Para o corregedor-geral, desembargador Samuel Meira Brasil Jr, os fatos narrados são "extremamente graves", como registrou nos autos.

O MPES sustenta que o funcionário e o supermercado nem eram alvos da Sanguinello quando o intermediário procurou o empresário com a oferta de "composição".

Os advogados do magistrado, em defesa prévia à Corregedoria, rebatem a tese, dizem que, até aquele momento, um funcionário já estava na mira havia sete meses e que ele é que poderia ser a fonte de vazamentos sobre a investigação, além do “amigo oculto” que avisou sobre a prisão um dia antes. "Por isso que não é crível imaginar que alguém precisasse noticiar (os donos do supermercado) da investigação", anotou a defesa.

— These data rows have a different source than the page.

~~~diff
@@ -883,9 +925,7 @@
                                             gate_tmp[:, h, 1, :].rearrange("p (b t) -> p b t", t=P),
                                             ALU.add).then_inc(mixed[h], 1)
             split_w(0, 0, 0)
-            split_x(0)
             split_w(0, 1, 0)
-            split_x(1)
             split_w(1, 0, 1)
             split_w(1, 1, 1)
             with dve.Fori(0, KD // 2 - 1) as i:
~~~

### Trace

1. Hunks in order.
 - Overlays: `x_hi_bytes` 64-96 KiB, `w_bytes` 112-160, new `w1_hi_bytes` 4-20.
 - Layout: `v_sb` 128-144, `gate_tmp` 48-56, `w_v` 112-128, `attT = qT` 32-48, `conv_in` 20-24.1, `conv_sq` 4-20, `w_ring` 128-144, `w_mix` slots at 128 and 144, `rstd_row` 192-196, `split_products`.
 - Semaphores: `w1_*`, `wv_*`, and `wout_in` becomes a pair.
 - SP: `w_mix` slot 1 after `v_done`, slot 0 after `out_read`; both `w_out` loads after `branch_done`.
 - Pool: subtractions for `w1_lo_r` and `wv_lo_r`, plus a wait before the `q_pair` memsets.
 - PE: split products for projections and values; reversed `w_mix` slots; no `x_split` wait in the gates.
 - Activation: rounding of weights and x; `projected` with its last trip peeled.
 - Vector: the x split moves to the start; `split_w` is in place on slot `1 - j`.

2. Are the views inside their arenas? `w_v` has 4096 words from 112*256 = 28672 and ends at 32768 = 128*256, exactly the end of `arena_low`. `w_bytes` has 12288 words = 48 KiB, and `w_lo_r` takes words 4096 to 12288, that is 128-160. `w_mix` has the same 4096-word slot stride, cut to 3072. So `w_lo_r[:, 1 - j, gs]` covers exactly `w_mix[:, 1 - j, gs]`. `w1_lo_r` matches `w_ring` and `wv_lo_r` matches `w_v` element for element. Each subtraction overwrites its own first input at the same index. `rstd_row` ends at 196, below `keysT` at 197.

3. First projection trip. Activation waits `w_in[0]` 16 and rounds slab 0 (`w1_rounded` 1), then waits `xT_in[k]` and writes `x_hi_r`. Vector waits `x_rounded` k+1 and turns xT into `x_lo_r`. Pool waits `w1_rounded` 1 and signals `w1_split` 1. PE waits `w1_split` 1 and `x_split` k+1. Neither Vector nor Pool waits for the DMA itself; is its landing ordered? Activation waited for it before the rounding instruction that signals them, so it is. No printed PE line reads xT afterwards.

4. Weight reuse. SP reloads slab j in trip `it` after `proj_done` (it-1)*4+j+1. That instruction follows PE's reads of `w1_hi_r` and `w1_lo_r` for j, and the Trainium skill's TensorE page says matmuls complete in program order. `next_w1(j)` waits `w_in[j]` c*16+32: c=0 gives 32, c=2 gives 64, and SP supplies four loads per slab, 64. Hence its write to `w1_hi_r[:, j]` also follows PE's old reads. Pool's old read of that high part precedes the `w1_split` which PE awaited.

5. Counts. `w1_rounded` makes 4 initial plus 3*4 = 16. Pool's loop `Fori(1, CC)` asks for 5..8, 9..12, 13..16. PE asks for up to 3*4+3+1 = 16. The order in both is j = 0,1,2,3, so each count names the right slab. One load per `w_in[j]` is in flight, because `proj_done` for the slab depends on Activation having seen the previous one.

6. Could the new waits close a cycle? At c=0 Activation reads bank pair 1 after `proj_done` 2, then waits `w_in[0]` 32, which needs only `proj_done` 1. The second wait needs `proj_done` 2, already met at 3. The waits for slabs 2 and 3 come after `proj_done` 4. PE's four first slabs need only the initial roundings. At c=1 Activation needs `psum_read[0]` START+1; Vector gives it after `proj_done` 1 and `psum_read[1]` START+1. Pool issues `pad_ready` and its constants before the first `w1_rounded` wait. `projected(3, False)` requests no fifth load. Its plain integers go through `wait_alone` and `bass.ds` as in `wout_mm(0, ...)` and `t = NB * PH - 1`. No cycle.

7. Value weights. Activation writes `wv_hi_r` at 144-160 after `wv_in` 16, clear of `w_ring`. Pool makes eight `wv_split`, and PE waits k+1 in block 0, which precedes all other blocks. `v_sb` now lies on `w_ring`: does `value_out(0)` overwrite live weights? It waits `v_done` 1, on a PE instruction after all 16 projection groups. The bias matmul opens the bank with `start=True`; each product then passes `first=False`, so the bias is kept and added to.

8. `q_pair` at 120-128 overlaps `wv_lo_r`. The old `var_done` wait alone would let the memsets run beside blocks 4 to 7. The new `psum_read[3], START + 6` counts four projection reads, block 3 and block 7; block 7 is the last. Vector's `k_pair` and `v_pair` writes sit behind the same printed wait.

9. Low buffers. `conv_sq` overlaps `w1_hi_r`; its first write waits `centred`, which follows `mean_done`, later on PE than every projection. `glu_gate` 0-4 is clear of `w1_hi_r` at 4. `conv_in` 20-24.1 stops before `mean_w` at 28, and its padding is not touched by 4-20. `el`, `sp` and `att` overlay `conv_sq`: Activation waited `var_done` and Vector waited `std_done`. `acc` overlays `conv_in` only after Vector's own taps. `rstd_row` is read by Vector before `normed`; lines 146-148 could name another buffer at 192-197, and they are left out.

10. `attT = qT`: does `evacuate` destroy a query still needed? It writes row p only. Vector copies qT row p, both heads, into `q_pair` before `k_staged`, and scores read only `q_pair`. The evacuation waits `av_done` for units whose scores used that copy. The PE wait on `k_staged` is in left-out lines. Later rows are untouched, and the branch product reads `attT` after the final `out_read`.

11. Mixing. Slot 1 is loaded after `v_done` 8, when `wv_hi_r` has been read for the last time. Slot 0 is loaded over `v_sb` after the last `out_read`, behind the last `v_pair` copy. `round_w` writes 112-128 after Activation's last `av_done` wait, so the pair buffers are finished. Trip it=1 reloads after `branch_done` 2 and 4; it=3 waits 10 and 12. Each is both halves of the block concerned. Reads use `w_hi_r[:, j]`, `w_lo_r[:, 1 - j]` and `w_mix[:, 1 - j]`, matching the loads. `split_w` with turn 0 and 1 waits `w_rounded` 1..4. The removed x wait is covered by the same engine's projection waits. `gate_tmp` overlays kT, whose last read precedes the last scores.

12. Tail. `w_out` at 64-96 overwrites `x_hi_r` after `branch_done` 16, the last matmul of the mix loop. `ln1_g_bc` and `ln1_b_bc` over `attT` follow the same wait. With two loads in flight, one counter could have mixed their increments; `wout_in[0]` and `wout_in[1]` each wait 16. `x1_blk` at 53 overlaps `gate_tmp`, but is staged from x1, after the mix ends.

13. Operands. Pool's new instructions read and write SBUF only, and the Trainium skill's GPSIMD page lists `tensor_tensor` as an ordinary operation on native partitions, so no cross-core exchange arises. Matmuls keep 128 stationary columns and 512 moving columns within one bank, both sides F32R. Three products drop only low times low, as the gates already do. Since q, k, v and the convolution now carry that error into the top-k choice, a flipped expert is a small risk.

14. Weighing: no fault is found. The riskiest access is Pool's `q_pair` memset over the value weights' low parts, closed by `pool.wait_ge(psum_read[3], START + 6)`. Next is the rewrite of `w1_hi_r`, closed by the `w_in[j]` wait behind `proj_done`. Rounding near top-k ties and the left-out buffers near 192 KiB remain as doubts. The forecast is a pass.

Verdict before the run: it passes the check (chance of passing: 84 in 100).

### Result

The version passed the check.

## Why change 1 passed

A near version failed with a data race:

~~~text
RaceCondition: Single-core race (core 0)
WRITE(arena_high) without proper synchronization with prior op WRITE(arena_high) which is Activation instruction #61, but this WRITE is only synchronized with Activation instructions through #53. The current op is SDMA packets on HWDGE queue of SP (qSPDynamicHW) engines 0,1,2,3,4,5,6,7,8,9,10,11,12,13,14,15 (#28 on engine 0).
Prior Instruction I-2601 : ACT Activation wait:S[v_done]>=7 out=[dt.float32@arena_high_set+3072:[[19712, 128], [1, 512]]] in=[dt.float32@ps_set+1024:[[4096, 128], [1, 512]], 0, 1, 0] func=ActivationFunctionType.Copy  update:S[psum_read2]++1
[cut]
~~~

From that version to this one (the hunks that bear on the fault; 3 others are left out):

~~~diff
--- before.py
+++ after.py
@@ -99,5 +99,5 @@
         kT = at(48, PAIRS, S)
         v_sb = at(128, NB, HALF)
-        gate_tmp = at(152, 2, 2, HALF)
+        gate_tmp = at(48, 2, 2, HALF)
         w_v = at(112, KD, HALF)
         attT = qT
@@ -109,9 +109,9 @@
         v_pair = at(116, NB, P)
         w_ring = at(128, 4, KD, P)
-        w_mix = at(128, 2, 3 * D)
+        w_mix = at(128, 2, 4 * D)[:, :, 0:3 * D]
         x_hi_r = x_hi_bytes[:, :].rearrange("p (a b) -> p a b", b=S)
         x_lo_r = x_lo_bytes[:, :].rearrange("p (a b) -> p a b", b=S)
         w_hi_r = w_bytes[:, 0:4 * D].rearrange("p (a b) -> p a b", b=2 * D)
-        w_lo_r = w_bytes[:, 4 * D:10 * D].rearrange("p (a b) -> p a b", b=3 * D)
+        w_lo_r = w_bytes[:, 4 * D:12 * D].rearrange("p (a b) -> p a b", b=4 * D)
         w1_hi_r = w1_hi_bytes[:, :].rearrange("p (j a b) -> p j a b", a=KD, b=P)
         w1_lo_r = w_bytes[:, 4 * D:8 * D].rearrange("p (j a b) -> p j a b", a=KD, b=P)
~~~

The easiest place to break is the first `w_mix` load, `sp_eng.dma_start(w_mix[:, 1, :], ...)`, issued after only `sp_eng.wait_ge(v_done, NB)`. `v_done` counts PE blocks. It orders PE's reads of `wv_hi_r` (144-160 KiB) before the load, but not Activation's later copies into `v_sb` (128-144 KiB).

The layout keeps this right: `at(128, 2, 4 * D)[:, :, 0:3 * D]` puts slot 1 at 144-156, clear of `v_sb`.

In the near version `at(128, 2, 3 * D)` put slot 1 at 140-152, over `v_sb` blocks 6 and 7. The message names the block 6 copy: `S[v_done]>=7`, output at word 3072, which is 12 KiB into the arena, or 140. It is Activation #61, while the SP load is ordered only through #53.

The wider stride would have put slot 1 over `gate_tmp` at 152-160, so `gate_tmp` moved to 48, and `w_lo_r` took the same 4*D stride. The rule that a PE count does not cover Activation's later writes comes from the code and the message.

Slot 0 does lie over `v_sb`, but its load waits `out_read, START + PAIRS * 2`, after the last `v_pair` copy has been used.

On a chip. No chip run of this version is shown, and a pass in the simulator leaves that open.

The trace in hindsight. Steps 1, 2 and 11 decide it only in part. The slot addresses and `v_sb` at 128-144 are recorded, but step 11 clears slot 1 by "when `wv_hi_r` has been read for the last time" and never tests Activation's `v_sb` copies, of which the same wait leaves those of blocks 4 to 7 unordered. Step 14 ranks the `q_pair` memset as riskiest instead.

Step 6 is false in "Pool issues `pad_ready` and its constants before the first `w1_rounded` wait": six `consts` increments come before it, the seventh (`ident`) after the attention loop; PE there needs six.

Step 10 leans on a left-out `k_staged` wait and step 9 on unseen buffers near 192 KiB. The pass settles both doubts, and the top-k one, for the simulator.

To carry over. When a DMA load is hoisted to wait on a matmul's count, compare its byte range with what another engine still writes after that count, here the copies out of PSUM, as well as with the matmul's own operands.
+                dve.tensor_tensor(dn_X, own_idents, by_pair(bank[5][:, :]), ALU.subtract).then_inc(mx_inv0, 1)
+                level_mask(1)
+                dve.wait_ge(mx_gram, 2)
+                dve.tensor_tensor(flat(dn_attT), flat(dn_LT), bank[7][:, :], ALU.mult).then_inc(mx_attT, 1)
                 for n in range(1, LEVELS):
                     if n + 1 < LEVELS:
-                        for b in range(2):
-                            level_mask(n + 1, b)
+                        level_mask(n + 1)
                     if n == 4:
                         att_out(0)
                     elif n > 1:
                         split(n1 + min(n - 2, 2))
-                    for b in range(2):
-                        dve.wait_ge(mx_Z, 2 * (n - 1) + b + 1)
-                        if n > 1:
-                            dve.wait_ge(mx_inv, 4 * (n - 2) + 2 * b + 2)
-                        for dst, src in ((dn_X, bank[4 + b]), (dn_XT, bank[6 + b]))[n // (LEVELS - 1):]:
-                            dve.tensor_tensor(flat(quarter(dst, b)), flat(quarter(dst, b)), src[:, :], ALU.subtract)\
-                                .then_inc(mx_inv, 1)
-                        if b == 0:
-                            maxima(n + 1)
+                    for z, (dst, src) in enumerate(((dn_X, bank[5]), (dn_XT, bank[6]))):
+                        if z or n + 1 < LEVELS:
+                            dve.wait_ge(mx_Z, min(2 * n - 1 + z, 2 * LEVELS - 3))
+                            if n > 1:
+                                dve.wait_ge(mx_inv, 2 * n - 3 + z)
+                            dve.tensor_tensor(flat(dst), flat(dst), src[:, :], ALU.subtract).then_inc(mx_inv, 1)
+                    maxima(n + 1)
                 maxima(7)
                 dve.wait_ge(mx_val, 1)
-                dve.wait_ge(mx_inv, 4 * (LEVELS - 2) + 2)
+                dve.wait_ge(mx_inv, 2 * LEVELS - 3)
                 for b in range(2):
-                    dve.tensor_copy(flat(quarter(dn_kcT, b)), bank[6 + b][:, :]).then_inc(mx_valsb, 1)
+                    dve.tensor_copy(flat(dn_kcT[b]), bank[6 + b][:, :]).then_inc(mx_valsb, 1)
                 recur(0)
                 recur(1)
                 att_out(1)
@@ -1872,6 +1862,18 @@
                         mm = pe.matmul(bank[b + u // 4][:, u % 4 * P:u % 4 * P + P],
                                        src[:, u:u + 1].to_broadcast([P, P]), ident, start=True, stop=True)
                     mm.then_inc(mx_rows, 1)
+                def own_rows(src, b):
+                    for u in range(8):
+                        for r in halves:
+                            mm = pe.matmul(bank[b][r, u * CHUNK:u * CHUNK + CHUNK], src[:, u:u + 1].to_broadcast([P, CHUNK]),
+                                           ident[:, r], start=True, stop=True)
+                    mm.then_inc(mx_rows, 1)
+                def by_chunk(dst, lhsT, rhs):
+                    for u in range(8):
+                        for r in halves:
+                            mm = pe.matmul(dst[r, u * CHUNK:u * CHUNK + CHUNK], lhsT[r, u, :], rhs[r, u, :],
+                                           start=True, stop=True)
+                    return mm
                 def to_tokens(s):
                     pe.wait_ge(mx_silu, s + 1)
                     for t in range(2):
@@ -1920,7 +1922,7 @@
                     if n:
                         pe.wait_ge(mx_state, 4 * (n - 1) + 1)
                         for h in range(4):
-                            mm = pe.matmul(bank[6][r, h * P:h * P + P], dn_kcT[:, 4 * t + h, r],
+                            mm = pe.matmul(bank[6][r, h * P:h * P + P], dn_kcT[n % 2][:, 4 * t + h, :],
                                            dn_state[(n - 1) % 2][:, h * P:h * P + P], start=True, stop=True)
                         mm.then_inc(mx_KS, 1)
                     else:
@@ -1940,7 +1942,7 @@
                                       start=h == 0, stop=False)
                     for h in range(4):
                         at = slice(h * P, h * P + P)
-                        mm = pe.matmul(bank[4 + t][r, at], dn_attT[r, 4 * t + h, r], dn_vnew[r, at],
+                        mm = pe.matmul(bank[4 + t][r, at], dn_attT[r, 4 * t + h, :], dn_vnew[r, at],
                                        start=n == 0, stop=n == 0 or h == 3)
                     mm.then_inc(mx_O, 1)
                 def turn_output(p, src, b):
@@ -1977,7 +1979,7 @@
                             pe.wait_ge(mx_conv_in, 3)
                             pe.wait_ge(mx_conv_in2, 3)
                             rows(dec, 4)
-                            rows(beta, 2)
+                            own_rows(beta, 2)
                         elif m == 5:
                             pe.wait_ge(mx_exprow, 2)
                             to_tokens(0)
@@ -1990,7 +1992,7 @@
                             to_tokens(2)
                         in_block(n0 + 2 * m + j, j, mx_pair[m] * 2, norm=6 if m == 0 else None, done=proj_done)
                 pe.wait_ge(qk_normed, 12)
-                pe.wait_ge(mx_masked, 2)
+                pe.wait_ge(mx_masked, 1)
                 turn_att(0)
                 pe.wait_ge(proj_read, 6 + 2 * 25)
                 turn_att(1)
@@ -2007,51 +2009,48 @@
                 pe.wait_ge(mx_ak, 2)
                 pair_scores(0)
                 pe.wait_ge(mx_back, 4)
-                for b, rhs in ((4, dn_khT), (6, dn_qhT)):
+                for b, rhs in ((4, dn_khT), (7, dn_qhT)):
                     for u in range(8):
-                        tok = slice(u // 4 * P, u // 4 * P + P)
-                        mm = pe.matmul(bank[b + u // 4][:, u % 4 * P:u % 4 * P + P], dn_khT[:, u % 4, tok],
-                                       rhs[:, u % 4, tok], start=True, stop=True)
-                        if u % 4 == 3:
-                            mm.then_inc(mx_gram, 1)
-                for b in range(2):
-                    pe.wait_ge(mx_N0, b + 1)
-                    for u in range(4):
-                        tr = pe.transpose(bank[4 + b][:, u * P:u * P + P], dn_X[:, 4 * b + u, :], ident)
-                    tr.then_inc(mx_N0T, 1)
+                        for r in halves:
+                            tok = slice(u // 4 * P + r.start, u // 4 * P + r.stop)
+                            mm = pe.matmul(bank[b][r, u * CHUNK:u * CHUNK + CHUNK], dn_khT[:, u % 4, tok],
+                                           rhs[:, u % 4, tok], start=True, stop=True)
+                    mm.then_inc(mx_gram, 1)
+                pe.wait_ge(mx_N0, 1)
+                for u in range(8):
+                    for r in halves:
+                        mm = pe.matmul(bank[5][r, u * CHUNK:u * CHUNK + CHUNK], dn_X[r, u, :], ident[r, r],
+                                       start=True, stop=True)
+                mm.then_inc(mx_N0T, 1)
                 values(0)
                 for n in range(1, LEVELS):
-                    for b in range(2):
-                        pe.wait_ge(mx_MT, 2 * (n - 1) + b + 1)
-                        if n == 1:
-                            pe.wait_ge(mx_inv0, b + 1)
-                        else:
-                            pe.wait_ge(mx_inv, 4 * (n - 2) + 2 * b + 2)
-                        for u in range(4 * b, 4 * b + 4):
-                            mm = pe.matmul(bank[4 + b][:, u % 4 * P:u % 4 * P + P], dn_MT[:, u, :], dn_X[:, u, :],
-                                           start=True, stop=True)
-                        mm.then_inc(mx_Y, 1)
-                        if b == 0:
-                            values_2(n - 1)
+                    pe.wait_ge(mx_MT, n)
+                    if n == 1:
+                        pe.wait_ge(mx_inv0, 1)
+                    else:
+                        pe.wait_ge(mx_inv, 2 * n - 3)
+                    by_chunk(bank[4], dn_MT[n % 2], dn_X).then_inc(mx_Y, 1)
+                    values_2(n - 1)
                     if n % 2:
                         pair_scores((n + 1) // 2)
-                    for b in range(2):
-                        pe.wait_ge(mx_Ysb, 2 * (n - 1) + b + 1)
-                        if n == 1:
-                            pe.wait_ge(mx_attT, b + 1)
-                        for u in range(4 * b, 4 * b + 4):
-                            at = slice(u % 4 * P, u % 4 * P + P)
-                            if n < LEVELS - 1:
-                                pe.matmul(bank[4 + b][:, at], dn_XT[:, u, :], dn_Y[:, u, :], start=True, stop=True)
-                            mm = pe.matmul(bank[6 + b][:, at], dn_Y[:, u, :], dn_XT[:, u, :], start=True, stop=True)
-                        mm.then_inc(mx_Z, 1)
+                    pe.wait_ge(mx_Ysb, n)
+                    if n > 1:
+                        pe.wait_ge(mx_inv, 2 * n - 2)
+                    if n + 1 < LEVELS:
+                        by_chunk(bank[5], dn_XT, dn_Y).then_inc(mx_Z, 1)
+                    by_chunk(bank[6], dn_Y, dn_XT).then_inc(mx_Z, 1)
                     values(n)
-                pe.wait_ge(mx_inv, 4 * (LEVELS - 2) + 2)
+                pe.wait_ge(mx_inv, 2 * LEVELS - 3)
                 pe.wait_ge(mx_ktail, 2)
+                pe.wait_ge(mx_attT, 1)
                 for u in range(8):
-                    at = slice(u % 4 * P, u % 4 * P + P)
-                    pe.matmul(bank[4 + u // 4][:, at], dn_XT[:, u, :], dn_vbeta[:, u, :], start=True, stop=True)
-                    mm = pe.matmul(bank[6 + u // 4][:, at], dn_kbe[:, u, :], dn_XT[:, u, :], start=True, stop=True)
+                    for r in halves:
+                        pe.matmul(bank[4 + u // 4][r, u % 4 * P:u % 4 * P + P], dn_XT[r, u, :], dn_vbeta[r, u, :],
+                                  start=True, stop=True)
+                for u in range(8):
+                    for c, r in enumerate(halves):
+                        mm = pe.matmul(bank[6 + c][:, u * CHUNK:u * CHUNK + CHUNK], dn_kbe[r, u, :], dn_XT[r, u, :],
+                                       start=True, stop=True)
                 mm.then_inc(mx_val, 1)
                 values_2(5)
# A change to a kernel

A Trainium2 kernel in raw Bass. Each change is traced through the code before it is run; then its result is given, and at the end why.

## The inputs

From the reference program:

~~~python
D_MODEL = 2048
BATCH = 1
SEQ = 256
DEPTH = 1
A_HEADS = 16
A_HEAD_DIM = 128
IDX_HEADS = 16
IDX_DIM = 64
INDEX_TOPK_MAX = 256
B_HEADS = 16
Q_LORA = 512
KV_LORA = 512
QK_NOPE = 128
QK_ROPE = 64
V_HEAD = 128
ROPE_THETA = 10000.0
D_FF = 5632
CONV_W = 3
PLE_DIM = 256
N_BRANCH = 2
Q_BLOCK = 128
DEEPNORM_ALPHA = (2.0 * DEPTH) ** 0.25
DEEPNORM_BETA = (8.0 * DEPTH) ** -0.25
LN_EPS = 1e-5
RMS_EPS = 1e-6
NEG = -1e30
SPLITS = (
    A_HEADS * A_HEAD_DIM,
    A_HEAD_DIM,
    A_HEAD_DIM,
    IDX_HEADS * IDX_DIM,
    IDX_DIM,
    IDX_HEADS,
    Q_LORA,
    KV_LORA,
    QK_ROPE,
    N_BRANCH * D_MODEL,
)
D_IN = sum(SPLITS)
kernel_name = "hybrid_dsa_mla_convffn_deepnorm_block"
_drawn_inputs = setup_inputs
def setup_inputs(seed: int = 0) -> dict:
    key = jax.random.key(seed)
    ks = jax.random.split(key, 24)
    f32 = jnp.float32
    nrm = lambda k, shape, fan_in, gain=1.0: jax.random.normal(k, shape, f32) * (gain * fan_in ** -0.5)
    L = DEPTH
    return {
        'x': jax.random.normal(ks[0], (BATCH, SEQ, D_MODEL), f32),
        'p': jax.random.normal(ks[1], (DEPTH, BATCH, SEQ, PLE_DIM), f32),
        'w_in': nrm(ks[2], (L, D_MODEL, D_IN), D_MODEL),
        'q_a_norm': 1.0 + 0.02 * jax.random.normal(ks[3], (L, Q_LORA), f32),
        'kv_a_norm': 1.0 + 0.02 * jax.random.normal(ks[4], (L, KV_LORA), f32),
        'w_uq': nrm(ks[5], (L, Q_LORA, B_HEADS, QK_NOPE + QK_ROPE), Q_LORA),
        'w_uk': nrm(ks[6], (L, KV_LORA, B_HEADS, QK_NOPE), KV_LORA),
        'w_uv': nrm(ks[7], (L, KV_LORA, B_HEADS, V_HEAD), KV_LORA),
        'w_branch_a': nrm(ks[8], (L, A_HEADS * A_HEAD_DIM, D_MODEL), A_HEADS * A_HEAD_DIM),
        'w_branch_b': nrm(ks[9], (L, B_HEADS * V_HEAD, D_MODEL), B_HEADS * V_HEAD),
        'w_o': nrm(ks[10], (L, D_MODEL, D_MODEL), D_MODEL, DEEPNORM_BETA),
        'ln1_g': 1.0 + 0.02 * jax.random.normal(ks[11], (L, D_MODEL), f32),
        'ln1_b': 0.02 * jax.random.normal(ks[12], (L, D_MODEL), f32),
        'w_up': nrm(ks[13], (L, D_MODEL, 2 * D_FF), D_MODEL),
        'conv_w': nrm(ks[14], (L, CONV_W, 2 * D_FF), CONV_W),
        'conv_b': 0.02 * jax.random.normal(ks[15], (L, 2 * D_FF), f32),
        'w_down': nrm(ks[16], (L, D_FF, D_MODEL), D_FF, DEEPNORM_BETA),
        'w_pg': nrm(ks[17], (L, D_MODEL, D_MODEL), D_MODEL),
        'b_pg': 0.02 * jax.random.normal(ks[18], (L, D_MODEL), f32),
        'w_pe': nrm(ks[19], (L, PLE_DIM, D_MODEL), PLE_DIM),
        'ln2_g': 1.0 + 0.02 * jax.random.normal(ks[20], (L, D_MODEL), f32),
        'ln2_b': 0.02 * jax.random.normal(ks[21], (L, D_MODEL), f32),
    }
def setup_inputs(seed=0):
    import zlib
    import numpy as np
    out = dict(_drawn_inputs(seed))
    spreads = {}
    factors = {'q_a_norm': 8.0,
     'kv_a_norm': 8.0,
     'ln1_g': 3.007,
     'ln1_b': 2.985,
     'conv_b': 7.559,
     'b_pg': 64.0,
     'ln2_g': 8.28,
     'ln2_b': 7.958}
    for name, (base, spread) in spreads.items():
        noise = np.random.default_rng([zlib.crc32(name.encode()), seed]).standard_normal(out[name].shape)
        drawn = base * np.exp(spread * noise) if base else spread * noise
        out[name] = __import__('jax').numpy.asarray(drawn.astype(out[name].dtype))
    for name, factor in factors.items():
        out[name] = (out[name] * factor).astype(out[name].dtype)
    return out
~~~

Os advogados também alegam não haver prova de que o juiz pediu alguma vantagem indevida. O intermediário "teria sugerido uma ‘composição com o declarante’, ou seja, uma composição sem sequer citar o nome do magistrado", ressalta o texto.

E também suscitam a ilegalidade da prova, dizem que o TJES não foi avisado, de pronto, sobre a investigação contra magistrado empreendida pelo Ministério Público, cujas informações também basearam o procedimento administrativo.

A notícia sobre o depoimento foi feita no mesmo dia à Procuradoria-Geral de Justiça. A representação feita pelo procurador-geral, Eder Pontes, foi registrada quatro dias depois e informada ao Tribunal.  

"PAU QUE DÁ EM CHICO"

Tudo isso aconteceu no final de 2014. A defesa destaca, também que, "no primeiro dia útil após o recesso", o próprio juiz se afastou da Operação Sanguinello. Na decisão, ele criticou a condução da investigação, sugeriu querer ir atrás de "tubarões" e citou vários ditados populares:

"Constatei ainda, que mesmo com a fuga de um dos alvos, o próprio Ministério Público requereu a revogação da prisão temporária, mesmo com o relato do Delegado de Polícia, de que o mesmo obteve informação privilegiada. As minhas conclusões, o meu intelecto, a minha discricionariedade não podem e não serão aviltadas", escreveu Ivan Freitas, na ocasião.

"Não sofrerei um estupro ideológico. Como diz o provérbio popular: 'O pau que dá em Chico tem que dar em Francisco'. E outro: 'chutar cachorro morto é fácil'. E mais: 'Pegar peixinho... e os tubarões?' Por estes, e por motivo de foro íntimo dou-me por impedido para funcionar no presente feito, devendo ser concluído ao meu substituto legal", complementou.

PAD

O PAD tem duração de 140 dias, prorrogáveis. Após a conclusão, a pena máxima possível, na esfera administrativa, é a aposentadoria compulsória.

Mas ainda há a ação na esfera judicial. A denúncia sobre o caso ainda não foi analisada pelo TJES. Um dos advogados de Ivan Freitas, Raphael Câmara informou que não poderia conceder entrevista, dado o sigilo do caso, mas disse que vai recorrer ao Conselho Nacional de Justiça (CNJ) contra a abertura do PAD.

O advogado dos donos do supermercado também foi procurado pela reportagem. E preferiu não se manifestar.